Chaos et Miden s’arrêtèrent au centre de l’hémicycle et la jeune femme fit, pour la première fois en vingt ans, face à sa mère.
— Que vois-je ? déclara Tiamat d’une voix mielleuse. Ma fille vient me rendre visite après toutes ces années. Je suis honorée que tu me fasses l’honneur de ta présence, Miden.
La demi-Agarthe serra le poing. Rien qu’entendre cette voix lui donnait envie de faire demi-tour. Mais elle se contint et prit sur elle-même afin de ne pas laisser éclater sa colère. Ainsi, comme l’imposait le code, elle s’inclina respectueusement.
— Bonjour, mère. Je suis heureuse de vous revoir.
— Ton visage me dit pourtant le contraire, ricana la souveraine. Tu ne manques pas de culot pour oser remettre les pieds ici alors que tu as tout fait pour t’échapper du palais.
— Il est vrai. Cependant, je suis venue en ce lieu pour faire amende honorable.
— Parle, je t’écoute. Mais n’espère rien de moi. Tu as été déchue de ton titre.
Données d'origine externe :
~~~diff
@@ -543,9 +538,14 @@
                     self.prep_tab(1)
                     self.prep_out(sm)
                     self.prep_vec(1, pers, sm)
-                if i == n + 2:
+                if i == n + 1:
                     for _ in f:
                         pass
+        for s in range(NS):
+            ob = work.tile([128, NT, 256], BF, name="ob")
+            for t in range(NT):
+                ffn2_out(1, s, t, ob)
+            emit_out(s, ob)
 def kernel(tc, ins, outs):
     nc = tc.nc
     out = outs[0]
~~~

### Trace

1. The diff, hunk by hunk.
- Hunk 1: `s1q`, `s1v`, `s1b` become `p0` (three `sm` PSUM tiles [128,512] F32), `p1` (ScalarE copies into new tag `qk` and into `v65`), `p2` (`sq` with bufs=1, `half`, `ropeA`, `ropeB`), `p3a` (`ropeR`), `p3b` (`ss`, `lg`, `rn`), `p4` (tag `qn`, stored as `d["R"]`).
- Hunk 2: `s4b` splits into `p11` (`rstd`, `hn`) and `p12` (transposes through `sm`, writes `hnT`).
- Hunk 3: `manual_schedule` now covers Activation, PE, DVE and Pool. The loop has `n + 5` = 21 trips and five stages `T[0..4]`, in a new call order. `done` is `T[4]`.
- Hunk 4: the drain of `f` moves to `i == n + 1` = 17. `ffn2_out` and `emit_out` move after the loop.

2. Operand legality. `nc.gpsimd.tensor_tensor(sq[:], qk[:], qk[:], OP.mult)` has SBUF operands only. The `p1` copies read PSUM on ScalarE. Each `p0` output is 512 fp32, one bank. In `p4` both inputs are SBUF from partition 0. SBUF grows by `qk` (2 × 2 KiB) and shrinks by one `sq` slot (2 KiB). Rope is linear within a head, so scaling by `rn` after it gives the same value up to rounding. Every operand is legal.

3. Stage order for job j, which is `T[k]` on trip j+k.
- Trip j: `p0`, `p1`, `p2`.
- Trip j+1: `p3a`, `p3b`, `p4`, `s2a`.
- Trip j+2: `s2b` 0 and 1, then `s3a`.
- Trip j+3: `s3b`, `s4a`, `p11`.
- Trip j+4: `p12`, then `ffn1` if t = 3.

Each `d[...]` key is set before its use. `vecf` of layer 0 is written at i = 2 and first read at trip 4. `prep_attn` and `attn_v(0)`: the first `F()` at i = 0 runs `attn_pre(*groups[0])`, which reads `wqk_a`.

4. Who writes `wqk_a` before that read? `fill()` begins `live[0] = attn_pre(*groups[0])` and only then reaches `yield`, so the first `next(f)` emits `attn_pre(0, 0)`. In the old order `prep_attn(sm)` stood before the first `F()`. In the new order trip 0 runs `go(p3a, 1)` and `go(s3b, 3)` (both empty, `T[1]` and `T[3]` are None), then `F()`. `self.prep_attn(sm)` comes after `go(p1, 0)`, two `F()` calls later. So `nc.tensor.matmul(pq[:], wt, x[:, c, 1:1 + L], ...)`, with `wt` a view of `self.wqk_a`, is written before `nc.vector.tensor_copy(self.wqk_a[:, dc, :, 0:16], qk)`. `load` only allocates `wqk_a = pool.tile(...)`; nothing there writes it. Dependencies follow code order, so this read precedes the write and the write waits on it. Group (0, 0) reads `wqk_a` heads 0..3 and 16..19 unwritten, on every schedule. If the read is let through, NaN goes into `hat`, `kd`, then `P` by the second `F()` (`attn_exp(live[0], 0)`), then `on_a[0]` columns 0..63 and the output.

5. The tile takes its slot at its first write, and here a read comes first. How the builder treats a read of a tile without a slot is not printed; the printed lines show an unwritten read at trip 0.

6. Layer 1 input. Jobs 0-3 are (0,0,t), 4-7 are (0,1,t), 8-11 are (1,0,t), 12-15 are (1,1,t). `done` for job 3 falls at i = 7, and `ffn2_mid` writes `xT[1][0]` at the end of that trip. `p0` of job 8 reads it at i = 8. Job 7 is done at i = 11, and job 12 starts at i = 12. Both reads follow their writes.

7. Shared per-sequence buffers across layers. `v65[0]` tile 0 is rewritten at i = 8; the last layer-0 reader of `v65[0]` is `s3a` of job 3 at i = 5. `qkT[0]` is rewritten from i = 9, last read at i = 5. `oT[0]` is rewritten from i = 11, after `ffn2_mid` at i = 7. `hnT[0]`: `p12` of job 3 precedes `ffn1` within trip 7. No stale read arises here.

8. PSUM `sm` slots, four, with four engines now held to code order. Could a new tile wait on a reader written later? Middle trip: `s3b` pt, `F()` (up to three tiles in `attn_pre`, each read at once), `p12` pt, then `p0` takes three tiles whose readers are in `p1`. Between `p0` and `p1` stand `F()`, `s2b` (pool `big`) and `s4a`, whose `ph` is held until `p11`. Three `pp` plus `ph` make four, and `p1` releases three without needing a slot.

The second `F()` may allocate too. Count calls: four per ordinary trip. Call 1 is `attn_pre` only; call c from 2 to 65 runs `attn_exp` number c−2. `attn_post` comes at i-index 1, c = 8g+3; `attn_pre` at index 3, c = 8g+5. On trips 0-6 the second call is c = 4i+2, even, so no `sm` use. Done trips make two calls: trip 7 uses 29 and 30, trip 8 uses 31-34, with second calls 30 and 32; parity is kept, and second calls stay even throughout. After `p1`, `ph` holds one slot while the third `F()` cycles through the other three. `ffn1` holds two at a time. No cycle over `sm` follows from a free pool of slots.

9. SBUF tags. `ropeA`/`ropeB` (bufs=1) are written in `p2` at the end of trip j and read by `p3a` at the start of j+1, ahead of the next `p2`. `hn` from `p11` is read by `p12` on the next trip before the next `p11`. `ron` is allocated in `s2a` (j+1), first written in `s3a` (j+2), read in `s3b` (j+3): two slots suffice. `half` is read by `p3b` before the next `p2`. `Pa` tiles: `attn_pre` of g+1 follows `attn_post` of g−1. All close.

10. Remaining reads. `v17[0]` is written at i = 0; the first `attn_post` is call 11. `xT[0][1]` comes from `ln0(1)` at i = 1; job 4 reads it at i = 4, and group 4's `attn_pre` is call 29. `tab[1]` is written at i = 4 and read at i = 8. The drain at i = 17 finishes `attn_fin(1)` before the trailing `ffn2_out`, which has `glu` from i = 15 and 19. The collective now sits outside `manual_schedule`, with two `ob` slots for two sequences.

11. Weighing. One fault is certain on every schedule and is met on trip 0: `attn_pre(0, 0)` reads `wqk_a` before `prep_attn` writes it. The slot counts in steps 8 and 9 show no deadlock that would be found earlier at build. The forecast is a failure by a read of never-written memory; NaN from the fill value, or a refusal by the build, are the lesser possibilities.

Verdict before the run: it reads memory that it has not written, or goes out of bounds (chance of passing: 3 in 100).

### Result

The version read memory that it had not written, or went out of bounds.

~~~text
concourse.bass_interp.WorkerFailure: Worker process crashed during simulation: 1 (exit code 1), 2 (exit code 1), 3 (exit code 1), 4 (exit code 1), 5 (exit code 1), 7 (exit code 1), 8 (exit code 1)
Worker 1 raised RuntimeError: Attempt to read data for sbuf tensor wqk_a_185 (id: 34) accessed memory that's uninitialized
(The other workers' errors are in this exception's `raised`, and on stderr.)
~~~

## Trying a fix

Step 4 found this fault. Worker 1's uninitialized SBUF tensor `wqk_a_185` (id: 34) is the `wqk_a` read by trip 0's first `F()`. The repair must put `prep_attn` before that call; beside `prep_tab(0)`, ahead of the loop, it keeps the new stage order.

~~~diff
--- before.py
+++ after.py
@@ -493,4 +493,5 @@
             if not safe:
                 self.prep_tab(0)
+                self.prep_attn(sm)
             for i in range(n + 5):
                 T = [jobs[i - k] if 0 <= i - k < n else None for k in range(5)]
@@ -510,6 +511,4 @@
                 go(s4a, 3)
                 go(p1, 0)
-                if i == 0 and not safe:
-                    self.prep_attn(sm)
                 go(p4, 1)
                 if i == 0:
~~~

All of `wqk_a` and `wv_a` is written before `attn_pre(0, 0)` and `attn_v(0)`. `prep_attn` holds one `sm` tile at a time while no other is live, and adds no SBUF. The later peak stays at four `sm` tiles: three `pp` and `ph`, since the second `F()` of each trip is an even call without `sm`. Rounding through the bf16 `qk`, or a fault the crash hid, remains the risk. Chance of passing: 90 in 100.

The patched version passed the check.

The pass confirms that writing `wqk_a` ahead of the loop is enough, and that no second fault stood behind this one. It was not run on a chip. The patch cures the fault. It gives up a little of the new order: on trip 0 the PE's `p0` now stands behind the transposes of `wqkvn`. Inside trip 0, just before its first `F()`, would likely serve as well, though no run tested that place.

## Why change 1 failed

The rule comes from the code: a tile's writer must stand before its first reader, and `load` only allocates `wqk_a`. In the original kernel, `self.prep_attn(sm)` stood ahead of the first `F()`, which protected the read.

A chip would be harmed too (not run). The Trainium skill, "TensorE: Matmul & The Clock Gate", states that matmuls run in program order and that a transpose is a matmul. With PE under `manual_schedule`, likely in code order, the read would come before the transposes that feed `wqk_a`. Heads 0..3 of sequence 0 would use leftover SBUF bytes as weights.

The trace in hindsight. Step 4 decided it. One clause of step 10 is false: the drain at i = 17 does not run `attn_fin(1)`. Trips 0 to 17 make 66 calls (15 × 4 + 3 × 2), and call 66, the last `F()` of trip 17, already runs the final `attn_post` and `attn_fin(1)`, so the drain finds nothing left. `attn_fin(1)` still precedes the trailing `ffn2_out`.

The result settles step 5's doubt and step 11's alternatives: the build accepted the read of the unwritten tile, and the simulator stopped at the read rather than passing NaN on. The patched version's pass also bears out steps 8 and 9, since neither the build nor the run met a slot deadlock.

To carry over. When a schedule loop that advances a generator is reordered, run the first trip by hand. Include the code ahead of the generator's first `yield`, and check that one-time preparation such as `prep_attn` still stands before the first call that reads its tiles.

Tu n’es plus qu’une Agarthe parmi tant d’autres, désormais… Non, pire, tu es une humaine, puisque c’est la voie que tu as choisie. Et tu seras traitée comme telle.
Un sourire sadique illumina le visage de Tiamat. Sa déclaration fut aussitôt suivie du ricanement de hyène des cinq membres du conseil qui n’avaient, pour l’instant, pas dit un mot.
Chaos grimaça. Si sa femme ne lui avait pas ordonné de se tenir tranquille dans un premier temps, il aurait déjà sauté à la gorge de la souveraine pour lui faire ravaler ses paroles. Jusque-là, il avait fait confiance à Miden quant à l’arrogance de son peuple, mais, à présent, il comprenait d’où provenait la haine de la princesse.
— Ma requête est très simple, ma reine, reprit l’héritière d’une voix plus lente. Je veux que vous abdiquiez, ici et maintenant.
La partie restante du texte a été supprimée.